I was divorced in 1986. My ex-husband and I are good friends.

From 1991-93, I was Assistant Secretary of Education in the first Bush administration. Then I worked as a senior fellow at the Brookings Institution for two years.

I missed New York City and moved back to Brooklyn and became an adjunct at New York University. I published more books.

In 1997, the Clinton administration appointed me to serve on the National Assessment Governing Board, which oversees federal testing. Secretary Richard Riley reappointed me in 2001, and I served on that board for seven years, learning a lot about testing.

I was a fellow at three different conservative think tanks in the 1990s and early years of this century. The Manhattan Institute, the Thomas B. Fordham Institute, and the Koret Task Force at the Hoover Institution.

In 2010, I published a book explaining that the ideas I had thought were good in theory turned out not to work, that they were actually damaging education, and I became a critic of testing, accountability, choice, and competition. My book explained why and how I lost faith in these ideas. It is The Death and Life of the Great American School System: How Testing and Choice Are Undermining American Education.

I have lived with my best friend for the past 25 years.

I still live in Brooklyn. I have written ten or eleven books and edited many more.

I have four grandsons.

My latest book -- Reign of Error -- is the #1 book in education and the #1 book on public policy as of this moment on Amazon.

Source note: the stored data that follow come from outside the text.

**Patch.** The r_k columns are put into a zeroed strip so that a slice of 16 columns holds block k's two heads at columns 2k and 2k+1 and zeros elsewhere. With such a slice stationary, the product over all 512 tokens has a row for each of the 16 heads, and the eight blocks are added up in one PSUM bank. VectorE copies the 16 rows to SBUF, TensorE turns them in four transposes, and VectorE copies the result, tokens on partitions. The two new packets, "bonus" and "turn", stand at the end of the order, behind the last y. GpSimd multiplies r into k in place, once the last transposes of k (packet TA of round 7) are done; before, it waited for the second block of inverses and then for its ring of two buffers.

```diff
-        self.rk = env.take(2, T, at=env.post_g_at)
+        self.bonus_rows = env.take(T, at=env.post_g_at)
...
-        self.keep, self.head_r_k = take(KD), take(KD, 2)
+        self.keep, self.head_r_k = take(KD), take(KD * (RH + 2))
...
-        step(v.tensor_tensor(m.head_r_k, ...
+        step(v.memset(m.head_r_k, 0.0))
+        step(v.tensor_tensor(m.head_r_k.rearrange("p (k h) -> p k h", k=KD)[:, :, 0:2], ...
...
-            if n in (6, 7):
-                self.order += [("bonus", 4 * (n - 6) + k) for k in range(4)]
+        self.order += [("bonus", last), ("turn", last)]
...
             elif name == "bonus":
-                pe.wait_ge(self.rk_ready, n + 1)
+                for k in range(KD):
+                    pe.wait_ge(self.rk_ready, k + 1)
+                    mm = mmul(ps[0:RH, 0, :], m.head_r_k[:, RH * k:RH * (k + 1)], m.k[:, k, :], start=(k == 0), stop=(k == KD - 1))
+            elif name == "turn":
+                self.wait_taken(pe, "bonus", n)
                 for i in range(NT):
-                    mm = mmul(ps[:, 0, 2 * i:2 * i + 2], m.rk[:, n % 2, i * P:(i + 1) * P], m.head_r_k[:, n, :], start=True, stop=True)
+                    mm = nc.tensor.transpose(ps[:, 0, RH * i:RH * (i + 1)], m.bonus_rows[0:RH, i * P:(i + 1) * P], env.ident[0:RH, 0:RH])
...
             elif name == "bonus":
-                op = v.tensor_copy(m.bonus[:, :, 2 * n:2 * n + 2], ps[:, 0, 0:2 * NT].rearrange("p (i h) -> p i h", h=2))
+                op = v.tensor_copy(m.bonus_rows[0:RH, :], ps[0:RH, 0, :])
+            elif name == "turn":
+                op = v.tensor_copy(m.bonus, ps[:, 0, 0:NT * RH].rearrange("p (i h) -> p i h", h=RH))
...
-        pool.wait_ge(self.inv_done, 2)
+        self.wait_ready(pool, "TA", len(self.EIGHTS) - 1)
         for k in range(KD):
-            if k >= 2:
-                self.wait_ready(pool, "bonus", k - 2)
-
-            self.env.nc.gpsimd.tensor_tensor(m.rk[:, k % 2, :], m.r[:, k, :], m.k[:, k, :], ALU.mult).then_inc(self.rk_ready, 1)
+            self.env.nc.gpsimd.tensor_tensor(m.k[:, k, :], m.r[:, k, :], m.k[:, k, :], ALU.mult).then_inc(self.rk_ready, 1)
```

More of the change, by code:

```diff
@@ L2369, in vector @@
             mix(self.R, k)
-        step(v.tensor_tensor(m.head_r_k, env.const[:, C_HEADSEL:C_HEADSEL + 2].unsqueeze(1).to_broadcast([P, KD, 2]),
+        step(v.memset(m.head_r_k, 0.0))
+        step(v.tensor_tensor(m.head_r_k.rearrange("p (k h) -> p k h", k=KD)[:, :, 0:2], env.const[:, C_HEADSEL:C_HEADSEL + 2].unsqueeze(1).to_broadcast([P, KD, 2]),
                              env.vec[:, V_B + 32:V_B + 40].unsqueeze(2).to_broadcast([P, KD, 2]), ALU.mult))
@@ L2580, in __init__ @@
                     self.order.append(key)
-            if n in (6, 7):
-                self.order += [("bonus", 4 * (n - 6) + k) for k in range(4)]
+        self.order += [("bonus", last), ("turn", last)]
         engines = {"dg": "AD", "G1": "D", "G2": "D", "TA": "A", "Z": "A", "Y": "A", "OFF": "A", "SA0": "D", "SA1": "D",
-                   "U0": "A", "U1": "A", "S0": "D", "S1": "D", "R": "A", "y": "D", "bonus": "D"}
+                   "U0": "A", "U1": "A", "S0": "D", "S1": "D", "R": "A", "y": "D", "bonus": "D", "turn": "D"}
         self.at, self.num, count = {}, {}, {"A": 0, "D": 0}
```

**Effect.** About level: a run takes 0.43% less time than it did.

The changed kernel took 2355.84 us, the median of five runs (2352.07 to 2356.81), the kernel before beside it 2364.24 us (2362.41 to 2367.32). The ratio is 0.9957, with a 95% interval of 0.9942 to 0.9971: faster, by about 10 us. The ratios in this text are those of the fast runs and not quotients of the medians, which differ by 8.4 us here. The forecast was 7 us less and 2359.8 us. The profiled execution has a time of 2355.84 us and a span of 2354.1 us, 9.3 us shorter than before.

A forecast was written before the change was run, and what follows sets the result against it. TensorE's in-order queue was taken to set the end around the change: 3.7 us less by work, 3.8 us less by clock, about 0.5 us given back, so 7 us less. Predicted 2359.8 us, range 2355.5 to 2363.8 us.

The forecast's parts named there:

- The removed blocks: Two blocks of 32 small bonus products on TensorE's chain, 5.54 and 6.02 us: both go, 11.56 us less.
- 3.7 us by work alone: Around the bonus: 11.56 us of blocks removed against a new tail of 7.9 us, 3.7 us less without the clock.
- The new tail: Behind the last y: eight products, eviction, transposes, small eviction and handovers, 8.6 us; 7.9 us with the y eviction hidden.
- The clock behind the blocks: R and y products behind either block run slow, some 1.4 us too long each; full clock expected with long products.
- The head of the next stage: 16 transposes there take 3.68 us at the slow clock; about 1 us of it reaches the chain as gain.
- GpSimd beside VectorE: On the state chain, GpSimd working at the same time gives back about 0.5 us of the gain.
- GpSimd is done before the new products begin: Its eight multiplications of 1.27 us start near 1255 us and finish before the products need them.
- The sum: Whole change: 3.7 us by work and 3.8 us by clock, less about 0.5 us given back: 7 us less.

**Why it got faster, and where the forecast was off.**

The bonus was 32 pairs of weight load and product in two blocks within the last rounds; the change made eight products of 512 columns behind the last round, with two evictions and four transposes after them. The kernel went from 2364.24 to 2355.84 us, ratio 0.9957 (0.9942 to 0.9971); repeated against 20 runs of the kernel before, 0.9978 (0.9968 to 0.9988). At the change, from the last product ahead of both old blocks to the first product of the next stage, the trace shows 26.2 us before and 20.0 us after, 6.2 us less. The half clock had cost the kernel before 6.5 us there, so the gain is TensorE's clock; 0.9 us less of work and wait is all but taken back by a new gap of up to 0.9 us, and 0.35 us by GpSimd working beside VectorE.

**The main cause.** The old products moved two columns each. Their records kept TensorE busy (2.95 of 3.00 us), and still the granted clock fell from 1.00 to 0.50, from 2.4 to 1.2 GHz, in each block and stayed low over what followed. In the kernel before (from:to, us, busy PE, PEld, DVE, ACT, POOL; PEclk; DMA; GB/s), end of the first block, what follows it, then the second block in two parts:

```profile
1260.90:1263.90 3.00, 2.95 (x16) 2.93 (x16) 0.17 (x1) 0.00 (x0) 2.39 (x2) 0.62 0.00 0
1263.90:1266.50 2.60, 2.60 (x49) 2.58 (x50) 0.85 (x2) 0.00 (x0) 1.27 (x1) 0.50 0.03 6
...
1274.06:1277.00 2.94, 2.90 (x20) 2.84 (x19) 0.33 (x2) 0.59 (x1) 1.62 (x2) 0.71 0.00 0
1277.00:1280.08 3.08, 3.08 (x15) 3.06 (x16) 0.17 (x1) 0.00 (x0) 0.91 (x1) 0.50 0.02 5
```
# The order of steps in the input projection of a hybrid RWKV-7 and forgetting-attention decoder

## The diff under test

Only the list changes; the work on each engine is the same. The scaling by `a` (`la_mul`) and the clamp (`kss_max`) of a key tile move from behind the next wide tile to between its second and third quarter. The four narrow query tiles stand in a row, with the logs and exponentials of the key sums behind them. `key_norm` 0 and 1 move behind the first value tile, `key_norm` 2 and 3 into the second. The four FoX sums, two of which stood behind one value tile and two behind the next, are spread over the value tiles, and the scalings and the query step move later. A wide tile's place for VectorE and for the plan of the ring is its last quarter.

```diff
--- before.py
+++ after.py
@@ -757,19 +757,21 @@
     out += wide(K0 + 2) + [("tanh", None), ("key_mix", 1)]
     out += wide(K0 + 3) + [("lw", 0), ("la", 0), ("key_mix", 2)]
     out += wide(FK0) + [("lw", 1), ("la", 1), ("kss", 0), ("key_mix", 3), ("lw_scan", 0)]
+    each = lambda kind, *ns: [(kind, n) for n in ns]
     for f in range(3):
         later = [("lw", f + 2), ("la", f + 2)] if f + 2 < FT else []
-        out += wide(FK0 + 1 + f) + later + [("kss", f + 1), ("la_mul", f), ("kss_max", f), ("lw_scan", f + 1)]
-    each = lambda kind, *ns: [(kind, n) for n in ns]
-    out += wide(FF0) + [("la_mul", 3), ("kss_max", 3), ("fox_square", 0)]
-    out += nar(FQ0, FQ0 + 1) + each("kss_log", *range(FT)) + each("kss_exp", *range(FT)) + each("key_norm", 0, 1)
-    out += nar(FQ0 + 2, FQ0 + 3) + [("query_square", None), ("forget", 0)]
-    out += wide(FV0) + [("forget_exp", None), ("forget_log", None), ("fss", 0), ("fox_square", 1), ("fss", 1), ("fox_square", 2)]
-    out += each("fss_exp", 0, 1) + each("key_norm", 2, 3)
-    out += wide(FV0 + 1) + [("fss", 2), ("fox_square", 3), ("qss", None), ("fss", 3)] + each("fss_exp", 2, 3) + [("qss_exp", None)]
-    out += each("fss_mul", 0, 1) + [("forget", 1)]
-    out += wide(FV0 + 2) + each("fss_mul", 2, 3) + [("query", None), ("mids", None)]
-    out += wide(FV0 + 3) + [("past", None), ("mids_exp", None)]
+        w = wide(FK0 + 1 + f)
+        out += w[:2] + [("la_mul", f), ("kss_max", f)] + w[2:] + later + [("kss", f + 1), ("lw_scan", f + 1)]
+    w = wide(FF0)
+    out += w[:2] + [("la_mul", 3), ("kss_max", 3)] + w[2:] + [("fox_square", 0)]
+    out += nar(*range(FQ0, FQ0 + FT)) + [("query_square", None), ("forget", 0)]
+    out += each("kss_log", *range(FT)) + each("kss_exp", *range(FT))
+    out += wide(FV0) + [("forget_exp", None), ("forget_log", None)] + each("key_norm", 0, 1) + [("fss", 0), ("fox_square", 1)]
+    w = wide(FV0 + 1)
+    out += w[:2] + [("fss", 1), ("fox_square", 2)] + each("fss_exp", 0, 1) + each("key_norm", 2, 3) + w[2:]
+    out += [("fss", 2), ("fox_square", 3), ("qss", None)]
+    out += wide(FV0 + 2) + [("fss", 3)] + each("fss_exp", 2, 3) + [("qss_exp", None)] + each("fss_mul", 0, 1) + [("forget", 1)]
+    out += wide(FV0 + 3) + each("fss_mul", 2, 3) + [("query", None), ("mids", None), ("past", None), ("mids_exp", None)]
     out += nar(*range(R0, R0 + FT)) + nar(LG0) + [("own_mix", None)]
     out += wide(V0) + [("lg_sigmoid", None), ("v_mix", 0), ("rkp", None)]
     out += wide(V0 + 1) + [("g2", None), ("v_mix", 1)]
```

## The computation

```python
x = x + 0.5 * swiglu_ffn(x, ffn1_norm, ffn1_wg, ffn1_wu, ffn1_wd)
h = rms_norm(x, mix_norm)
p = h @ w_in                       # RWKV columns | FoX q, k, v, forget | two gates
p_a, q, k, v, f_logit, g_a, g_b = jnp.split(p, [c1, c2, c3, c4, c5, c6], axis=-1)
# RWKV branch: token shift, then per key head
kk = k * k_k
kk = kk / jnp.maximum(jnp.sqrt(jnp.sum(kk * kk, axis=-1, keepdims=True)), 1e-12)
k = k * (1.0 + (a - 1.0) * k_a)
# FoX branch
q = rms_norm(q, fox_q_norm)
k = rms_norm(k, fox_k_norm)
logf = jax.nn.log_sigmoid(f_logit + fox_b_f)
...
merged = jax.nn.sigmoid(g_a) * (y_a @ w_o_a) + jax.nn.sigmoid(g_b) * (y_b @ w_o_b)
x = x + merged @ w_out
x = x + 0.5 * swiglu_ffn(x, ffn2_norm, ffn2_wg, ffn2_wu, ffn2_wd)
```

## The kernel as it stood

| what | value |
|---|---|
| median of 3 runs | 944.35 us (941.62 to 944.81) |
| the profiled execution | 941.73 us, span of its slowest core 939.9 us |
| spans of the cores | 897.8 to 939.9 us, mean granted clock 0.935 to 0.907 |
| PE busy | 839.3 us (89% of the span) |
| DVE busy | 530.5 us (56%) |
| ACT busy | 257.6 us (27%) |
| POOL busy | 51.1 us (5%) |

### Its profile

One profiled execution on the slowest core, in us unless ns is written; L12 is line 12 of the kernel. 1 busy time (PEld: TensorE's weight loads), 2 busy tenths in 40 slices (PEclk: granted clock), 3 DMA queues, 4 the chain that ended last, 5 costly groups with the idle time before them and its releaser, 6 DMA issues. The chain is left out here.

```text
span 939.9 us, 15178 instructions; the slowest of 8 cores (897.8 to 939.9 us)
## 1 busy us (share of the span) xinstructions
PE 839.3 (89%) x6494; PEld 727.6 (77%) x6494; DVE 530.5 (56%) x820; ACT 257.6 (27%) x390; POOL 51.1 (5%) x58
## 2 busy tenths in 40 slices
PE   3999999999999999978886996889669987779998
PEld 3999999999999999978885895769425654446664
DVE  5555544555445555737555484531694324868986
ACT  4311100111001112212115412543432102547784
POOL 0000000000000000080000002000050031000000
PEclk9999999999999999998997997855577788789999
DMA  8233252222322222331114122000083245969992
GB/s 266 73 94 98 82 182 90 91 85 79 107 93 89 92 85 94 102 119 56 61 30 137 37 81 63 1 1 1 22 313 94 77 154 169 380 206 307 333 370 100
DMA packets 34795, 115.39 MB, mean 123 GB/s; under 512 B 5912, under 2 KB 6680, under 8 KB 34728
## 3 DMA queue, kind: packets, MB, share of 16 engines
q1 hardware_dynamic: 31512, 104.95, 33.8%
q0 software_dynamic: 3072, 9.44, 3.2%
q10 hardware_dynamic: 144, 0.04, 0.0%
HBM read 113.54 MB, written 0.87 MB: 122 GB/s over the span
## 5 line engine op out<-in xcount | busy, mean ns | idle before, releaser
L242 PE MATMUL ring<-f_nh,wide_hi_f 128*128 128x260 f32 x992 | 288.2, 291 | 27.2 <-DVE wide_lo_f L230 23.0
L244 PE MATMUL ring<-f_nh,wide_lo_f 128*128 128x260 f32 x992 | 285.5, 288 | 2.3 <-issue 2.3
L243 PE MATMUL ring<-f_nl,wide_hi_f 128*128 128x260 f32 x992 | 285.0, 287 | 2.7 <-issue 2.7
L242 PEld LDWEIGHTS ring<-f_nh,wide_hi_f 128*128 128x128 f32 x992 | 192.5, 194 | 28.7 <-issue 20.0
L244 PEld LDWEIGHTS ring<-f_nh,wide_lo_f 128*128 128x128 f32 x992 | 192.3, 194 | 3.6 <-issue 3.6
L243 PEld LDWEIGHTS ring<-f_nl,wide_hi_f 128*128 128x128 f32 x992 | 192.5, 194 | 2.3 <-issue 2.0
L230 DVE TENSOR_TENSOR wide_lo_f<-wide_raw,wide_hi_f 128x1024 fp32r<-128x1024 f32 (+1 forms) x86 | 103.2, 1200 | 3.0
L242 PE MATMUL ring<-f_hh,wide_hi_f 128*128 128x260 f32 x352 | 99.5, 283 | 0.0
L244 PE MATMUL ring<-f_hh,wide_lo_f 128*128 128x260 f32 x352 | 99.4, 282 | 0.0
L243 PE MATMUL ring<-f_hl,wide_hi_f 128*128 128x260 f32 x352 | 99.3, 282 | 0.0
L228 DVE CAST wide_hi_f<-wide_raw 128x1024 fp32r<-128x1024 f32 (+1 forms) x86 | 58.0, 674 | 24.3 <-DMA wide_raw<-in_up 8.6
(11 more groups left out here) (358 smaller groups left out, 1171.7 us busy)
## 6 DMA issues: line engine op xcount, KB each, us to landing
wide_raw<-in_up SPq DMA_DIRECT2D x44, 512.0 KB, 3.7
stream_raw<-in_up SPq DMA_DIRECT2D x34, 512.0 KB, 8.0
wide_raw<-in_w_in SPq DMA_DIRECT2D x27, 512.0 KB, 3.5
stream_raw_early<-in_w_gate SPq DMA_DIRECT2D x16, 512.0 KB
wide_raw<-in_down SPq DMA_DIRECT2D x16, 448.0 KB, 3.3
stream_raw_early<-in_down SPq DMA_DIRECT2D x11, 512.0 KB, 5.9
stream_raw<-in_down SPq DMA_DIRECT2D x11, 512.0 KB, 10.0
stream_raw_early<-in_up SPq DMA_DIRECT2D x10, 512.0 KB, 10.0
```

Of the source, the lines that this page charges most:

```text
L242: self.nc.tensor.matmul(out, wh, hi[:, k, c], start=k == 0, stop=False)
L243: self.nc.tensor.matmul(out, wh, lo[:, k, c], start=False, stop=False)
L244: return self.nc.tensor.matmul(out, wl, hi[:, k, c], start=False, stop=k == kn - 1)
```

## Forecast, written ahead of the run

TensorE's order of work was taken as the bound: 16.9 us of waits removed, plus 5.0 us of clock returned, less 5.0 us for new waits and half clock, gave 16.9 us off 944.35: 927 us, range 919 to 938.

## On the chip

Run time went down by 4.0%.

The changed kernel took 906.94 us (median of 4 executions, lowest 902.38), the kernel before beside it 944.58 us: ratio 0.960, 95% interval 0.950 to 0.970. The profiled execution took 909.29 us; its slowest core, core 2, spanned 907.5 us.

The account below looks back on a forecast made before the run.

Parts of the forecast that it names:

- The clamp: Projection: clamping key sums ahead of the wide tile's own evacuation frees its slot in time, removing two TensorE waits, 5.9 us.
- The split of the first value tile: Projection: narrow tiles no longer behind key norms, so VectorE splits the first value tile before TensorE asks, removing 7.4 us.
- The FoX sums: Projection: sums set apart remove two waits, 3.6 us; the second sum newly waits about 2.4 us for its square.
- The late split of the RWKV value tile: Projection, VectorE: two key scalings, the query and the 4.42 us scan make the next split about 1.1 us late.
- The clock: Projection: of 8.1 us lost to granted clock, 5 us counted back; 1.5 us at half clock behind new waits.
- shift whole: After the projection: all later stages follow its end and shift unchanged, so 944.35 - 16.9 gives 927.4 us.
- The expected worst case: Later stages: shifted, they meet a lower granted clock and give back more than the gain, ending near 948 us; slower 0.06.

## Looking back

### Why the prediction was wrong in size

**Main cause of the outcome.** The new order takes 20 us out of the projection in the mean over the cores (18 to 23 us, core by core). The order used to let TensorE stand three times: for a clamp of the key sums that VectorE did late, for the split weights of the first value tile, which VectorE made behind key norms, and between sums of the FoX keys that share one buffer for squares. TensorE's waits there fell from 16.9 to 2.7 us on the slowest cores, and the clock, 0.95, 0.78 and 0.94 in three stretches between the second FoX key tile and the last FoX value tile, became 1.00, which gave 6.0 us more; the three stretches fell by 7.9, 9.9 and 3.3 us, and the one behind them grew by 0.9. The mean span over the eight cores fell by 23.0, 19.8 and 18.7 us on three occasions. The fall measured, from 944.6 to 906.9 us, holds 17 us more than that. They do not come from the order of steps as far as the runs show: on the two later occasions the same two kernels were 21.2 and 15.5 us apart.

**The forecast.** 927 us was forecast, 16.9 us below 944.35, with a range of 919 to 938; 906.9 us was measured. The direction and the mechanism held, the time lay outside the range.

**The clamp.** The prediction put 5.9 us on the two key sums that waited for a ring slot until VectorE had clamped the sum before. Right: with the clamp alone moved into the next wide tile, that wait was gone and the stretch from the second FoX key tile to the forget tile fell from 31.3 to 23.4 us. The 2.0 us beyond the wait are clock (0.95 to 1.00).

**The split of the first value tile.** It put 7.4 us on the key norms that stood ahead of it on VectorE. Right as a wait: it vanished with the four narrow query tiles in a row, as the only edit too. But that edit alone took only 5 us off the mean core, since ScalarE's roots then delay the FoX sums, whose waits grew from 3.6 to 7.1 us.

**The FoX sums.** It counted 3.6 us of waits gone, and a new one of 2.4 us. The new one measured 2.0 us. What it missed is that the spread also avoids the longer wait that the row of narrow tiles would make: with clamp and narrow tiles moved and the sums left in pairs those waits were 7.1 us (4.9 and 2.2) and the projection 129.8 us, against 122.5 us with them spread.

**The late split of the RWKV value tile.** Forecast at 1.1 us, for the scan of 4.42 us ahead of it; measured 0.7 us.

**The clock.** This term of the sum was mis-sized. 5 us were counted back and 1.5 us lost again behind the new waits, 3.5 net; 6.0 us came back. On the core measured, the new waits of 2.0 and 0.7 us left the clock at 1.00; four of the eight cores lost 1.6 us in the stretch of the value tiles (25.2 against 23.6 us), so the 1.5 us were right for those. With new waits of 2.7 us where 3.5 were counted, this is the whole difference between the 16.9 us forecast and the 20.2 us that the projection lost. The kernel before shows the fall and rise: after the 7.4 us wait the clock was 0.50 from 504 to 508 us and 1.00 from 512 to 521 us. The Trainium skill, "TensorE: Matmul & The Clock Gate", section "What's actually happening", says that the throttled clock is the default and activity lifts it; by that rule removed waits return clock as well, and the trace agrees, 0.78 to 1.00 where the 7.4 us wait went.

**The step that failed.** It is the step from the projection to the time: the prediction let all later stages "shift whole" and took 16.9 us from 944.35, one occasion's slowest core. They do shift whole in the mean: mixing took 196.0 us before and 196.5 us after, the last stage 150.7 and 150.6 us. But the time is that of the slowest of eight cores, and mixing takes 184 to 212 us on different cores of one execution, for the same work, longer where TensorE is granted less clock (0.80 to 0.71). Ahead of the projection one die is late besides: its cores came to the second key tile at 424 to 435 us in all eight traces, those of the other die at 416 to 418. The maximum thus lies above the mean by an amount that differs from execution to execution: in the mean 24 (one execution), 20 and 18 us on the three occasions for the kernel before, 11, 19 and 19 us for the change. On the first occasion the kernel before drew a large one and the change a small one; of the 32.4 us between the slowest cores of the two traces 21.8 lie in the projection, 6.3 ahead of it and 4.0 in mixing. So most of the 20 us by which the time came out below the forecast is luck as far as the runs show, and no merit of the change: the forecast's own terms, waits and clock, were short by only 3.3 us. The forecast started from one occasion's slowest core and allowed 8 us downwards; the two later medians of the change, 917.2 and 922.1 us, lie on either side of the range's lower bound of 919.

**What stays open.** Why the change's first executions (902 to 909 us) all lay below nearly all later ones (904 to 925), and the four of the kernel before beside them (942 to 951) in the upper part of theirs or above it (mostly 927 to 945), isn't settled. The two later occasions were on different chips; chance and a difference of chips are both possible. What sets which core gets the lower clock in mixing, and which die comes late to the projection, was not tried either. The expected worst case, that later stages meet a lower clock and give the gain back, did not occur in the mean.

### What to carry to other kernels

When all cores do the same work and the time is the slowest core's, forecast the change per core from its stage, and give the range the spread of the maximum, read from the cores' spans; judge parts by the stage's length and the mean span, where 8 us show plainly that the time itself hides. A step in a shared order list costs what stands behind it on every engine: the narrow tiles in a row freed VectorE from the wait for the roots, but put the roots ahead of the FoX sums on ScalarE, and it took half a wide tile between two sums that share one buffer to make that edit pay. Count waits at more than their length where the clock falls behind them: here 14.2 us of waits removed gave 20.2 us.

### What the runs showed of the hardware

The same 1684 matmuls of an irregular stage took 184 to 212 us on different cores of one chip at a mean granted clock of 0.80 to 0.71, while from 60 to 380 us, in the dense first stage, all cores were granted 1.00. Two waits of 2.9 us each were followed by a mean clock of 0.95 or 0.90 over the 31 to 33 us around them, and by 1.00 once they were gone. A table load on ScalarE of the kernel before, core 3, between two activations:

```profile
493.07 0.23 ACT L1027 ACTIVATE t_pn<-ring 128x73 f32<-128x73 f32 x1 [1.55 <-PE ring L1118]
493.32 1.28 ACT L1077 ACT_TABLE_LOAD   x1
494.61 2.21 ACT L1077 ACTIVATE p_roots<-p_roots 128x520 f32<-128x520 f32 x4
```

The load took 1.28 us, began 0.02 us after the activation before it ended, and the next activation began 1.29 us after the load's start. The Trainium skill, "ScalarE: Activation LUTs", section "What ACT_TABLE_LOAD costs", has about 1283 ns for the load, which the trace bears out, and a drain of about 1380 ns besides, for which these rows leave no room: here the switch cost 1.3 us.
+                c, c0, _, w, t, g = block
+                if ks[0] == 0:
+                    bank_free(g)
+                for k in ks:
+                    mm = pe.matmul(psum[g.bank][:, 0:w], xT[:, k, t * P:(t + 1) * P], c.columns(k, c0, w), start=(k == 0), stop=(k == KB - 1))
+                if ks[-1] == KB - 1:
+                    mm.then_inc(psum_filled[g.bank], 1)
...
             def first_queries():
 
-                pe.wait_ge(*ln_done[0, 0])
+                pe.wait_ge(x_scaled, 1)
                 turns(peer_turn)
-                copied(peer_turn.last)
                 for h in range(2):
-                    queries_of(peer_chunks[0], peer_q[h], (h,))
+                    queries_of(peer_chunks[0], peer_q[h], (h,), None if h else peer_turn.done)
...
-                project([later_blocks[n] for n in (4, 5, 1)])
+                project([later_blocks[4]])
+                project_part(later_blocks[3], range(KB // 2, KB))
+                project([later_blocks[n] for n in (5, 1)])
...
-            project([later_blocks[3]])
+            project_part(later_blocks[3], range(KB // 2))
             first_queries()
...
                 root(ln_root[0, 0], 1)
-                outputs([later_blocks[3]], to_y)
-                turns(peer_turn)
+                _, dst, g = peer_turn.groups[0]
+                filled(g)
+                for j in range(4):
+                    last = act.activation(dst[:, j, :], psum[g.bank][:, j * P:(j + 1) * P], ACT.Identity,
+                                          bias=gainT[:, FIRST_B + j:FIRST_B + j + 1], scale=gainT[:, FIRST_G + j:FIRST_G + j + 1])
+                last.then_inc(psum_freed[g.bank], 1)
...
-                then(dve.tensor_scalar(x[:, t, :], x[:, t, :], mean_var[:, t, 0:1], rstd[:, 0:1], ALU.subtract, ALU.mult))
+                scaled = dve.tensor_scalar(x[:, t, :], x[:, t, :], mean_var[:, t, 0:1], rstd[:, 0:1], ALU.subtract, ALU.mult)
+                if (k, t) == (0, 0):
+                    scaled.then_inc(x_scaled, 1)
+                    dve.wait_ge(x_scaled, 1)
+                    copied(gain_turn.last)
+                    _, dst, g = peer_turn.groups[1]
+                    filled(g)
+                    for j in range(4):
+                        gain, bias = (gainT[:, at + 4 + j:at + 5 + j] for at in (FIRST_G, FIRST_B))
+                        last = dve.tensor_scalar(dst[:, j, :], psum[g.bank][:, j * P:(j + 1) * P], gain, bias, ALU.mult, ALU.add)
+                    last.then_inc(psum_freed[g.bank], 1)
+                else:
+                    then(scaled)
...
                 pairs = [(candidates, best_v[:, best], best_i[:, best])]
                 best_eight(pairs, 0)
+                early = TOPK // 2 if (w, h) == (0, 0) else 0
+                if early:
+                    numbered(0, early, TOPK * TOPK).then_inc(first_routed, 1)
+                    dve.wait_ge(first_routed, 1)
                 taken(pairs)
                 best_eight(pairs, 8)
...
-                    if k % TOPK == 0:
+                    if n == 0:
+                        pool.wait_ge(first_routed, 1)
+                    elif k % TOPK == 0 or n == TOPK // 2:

This week I visited Denver, Seattle, Sacramento, and Berkeley. Tonight I speak in Palo Alto, then twice in Los Angeles. I have no staff, no secretary, no assistant. I am not funded by anyone.

I am 75 years old.

I love what I am doing.

I love children, and I admire those who dedicate their lives to educating children and improving the lives of children, families, and communities.

I want all children to have a wonderful education, not just the basics and testing.

I will work for a better education for all as long as I have strength and breath.